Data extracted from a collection
──────────

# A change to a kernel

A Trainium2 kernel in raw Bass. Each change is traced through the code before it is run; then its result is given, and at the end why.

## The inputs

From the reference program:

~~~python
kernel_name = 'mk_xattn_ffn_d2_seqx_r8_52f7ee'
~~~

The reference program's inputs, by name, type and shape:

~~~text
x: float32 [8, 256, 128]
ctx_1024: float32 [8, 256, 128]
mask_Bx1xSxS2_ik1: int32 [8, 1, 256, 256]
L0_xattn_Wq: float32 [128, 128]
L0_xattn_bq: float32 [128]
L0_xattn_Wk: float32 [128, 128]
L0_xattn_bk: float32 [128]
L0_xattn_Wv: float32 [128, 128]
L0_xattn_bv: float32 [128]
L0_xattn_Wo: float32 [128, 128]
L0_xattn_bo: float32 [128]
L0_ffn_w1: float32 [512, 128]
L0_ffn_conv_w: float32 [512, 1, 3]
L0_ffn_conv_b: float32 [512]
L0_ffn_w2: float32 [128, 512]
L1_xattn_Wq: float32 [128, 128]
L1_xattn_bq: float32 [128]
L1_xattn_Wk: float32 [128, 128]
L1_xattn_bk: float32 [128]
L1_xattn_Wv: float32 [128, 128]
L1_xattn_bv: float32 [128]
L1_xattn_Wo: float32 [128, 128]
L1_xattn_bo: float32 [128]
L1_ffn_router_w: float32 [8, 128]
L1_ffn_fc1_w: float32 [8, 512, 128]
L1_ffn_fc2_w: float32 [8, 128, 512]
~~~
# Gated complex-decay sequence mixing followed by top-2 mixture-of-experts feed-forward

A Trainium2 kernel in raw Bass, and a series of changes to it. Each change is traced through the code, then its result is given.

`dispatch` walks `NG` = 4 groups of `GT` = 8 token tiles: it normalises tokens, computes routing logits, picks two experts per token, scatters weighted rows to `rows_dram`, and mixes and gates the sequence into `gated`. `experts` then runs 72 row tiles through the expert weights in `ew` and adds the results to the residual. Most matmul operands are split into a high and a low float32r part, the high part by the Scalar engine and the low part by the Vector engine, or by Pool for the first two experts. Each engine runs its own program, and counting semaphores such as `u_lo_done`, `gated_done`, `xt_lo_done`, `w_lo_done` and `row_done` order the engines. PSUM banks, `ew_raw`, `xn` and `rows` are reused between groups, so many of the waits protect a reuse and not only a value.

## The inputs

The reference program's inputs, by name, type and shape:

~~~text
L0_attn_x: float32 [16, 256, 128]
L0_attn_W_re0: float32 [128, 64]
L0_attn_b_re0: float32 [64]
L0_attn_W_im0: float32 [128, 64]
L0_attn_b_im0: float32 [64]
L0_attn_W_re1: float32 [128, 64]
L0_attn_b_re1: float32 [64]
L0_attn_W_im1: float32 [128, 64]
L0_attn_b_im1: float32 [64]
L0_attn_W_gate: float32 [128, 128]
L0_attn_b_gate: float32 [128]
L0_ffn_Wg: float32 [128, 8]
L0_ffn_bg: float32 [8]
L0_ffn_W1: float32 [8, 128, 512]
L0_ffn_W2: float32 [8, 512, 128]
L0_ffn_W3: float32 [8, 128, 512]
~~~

──────────

• **PROMPT**
Please state the number of lines above that hold the string "change", with nothing else added.

• **FINISHED TASK**
3